* **What you should do**:
Output exactly the lines from the line with "L0_ffn_ln1_b: bfloat16 [128]" through the end of the records below. Include nothing else.

* **Information given**:

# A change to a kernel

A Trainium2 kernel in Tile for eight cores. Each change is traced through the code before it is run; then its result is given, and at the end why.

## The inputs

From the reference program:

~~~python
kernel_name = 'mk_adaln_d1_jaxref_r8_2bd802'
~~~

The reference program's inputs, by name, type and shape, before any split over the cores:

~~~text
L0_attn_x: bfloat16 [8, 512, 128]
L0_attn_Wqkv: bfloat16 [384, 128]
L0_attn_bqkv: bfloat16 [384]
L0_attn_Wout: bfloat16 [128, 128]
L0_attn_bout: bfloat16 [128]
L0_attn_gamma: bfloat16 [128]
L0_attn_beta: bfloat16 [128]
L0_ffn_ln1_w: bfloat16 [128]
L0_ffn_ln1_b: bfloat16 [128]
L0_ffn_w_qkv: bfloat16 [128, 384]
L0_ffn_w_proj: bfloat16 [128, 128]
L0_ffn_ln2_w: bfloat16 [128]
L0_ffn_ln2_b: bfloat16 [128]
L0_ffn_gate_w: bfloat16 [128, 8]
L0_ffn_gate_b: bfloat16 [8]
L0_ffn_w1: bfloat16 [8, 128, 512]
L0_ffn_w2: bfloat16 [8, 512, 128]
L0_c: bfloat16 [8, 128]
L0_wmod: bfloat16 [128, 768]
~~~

* **Task solution**:
L0_ffn_ln1_b: bfloat16 [128]
L0_ffn_w_qkv: bfloat16 [128, 384]
L0_ffn_w_proj: bfloat16 [128, 128]
L0_ffn_ln2_w: bfloat16 [128]
L0_ffn_ln2_b: bfloat16 [128]
L0_ffn_gate_w: bfloat16 [128, 8]
L0_ffn_gate_b: bfloat16 [8]
L0_ffn_w1: bfloat16 [8, 128, 512]
L0_ffn_w2: bfloat16 [8, 512, 128]
L0_c: bfloat16 [8, 128]
L0_wmod: bfloat16 [128, 768]
~~~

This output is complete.